● TASK
Every line with "softmax" in it should be copied from the data.

● INFORMATION SUPPLIED
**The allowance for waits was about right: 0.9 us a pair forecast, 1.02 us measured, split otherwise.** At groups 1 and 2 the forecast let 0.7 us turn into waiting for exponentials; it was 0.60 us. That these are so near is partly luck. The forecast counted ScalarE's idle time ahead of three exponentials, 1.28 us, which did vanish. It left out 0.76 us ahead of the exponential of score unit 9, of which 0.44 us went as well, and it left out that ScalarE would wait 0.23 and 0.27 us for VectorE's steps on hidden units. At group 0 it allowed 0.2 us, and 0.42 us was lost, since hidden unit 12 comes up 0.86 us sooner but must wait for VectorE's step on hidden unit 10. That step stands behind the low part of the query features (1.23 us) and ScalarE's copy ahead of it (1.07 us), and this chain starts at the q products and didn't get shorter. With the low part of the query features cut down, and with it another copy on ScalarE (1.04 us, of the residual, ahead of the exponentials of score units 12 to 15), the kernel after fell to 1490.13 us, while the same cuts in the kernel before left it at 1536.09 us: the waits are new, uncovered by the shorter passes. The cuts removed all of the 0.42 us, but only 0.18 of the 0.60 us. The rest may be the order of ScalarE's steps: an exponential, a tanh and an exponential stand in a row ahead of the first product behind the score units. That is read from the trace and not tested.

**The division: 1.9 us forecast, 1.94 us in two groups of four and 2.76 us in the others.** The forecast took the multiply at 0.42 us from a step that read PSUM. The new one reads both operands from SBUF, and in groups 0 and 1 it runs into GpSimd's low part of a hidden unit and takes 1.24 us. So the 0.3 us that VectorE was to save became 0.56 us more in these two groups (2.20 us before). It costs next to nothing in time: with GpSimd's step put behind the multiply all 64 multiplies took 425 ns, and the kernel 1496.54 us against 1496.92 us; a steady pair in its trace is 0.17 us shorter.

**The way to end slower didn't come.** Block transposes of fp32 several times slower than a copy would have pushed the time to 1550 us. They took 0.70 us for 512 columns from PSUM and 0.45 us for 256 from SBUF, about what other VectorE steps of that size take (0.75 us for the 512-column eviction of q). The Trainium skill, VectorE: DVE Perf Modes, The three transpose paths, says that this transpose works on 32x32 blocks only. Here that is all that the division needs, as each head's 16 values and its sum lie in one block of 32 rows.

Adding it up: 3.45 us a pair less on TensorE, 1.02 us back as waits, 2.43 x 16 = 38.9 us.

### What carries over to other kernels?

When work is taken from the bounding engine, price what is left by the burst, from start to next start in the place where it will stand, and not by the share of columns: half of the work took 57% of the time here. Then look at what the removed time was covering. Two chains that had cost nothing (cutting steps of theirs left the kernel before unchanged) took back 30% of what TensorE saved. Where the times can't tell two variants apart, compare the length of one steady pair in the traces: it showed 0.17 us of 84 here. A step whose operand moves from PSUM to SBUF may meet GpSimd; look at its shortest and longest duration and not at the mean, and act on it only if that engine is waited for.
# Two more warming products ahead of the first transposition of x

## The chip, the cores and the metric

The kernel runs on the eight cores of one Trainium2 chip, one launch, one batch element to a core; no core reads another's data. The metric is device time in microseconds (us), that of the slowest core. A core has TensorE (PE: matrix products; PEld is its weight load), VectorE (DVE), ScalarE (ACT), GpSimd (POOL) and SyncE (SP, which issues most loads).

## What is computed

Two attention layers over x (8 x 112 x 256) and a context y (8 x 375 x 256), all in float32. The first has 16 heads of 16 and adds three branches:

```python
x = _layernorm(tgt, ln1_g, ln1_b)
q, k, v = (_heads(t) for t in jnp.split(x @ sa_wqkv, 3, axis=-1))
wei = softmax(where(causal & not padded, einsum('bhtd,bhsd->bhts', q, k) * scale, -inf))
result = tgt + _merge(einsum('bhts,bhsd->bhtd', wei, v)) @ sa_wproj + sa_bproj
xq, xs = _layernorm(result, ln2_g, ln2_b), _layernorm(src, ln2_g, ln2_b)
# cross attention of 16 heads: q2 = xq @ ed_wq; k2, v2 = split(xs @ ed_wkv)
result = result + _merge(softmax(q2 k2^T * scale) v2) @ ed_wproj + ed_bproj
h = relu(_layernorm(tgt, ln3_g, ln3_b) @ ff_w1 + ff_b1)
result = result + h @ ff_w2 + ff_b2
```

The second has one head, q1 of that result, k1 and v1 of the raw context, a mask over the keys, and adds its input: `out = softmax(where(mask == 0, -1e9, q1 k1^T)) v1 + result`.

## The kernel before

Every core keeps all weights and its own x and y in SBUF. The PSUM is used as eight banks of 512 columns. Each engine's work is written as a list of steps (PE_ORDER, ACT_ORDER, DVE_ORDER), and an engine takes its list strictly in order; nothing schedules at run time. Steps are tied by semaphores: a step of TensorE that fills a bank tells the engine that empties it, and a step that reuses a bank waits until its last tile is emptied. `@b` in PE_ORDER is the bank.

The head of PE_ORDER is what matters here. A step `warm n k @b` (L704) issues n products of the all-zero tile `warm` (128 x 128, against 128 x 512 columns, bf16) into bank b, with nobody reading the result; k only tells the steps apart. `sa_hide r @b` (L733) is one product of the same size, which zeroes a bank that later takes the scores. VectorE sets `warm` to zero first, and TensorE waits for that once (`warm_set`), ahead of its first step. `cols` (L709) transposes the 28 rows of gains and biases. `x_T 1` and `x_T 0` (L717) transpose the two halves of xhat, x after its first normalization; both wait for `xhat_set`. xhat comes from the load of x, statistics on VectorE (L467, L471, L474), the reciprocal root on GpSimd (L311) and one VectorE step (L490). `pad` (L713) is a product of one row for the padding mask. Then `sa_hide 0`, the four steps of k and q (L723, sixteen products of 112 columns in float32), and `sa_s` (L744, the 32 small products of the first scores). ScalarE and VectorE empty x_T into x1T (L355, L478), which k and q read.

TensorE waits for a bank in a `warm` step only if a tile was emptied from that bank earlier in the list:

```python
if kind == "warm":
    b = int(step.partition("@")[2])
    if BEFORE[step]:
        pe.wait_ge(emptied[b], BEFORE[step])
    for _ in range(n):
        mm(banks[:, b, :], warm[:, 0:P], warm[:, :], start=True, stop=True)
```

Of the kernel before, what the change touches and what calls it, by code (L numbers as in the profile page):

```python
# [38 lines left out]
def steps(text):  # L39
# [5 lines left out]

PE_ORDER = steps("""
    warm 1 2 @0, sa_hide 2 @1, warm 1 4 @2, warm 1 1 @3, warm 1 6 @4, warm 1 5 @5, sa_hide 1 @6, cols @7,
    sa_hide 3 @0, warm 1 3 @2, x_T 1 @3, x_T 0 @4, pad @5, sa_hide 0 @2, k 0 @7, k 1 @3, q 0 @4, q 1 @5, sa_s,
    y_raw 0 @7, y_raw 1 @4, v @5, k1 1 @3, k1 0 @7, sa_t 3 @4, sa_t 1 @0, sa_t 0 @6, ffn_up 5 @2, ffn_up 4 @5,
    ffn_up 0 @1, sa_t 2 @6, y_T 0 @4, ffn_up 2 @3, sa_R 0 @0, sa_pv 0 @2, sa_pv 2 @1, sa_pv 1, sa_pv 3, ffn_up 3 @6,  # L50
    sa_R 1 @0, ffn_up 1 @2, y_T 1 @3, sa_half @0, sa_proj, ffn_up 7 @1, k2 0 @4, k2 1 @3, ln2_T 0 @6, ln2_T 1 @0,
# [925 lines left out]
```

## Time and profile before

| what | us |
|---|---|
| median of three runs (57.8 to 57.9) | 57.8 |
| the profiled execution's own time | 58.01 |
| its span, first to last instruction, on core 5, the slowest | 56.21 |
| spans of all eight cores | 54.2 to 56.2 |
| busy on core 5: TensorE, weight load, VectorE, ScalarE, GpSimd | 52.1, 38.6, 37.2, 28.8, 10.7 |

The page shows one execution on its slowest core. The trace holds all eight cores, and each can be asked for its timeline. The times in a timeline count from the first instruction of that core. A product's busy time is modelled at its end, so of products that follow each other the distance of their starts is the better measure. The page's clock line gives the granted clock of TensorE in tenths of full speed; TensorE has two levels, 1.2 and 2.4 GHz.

● RESPONSE BELOW
wei = softmax(where(causal & not padded, einsum('bhtd,bhsd->bhts', q, k) * scale, -inf))
result = result + _merge(softmax(q2 k2^T * scale) v2) @ ed_wproj + ed_bproj
The second has one head, q1 of that result, k1 and v1 of the raw context, a mask over the keys, and adds its input: `out = softmax(where(mask == 0, -1e9, q1 k1^T)) v1 + result`.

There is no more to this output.